Fortunately the problem gives us a little more to work with. She tightens the string slightly and the beat frequency increases. This breaks the symmetry of the problem and let’s up find an answer. Tightening the string increases the pitch of the string. So if making the string frequency higher makes the beat frequency higher, then the distance between the two pitches is increasing. That can only happen if we were too high to begin with. Therefore the 443 Hz answer is the correct one.

Comments

  1. #1 Asad
    November 12, 2008

    Well, it’s still ambiguous, because of the fuzziness of the word “slightly”. You could start at 437 Hz, and my definition of “slightly” increasing the tension could be different than yours and then put the string at 444 Hz.

  2. #2 Matt Springer
    November 12, 2008

    True. I take it to mean that the beat frequency increased monotonically to 4 Hz, which is I hope the intent of the question.

  3. #3 CRM-114
    November 12, 2008

    In theory, yes. In practice, I don’t think anybody can hear a frequency of a few hertz, so the tuning is matching frequencies, not zeroing out the beat frequency.

    In the Deep Space Network, the old Block 3 receivers had a beat frequency oscillator circuit which output to a loudspeaker.
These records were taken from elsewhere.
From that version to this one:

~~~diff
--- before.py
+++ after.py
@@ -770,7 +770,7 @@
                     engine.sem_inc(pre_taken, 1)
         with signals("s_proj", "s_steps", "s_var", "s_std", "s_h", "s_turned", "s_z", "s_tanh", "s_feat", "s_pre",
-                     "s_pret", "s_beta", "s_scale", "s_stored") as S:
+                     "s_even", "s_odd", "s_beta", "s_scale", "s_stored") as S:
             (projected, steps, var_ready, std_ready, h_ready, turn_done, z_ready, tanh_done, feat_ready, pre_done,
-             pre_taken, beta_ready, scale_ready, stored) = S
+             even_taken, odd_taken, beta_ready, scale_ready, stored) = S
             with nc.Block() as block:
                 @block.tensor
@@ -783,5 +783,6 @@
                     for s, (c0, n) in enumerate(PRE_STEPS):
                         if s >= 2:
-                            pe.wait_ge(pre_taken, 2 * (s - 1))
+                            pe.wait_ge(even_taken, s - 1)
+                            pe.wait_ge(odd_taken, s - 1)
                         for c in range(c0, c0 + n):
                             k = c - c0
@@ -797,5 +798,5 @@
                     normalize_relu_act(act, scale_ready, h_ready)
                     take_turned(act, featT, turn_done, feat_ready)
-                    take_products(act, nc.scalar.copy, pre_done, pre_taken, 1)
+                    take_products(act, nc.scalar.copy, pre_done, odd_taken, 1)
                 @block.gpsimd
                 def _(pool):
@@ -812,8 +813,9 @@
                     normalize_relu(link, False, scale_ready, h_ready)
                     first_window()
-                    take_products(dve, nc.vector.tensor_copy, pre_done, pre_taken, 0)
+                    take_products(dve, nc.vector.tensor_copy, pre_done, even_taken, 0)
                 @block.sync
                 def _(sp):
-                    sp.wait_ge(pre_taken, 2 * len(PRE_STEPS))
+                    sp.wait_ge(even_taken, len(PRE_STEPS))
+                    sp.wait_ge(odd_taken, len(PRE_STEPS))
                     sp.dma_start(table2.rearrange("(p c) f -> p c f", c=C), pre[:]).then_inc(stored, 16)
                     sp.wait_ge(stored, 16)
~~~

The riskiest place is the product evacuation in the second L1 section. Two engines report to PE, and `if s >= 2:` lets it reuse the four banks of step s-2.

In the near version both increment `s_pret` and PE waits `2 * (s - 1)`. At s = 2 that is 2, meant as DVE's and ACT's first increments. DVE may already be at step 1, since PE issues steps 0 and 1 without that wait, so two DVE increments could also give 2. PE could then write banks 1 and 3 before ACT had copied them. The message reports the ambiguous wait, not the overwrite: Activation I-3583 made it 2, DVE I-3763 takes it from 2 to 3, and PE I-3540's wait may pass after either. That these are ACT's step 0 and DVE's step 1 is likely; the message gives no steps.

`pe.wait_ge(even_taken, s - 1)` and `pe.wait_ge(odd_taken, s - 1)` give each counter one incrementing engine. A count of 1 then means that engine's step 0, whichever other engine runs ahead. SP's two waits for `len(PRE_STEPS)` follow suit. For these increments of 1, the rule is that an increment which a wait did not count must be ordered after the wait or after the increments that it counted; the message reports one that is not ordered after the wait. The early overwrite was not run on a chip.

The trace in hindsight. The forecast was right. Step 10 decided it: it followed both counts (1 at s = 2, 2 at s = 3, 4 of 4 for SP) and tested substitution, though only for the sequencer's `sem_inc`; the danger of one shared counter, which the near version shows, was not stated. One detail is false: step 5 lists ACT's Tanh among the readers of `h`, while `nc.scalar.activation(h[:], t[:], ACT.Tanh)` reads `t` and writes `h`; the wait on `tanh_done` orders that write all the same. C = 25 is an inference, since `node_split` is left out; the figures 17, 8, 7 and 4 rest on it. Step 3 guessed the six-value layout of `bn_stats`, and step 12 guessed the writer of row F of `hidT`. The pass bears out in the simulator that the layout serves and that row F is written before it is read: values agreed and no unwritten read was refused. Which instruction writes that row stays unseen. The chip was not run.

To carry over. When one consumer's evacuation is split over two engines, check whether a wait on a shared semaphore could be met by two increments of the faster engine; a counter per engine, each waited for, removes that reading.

The operator tuned the receiver to drive the beat frequency down to about zero, then switched to Operate, and the phase-locked loop would track out the error, thus ‘locking’ the loop.

    A zillion dollars worth of equipment, and the part tourists liked best was hearing the receiver locking up. Also, the beat looked cool on an oscilloscope.

  4. #4 Anonymous
    November 12, 2008

    CRM: “so the tuning is matching frequencies, not zeroing out the beat frequency.”

    I assure you that tuning is zeroing out the beat frequency.

    I speak as someone who has been involved in music for over 30 years and whose party trick used to be tuning unplugged guitars on stage in the middle of a 100db racket by tuning out the beat between what I could feel in the neck of the guitar and the note from the tuning fork between my teeth.

    Tuning is relative, not absolute and when you tune you very, very definitely “tune out the beat”.

    That’s why you see guitarists tuning their strings in the middle of songs sometimes – they hear the beat, they know something is wrong and they know which string is out.

  5. #5 Matt Springer
    November 12, 2008

    Right. You’re not hearing a 3 Hz tone, you’re hearing the ~440 Hz tone fade in and out three times per second. Think of it like vibrato in a opera singer’s voice. She might be singing a note with pitch in the kilohertz, but the vibrato itself is modulating that pitch at only a few Hz.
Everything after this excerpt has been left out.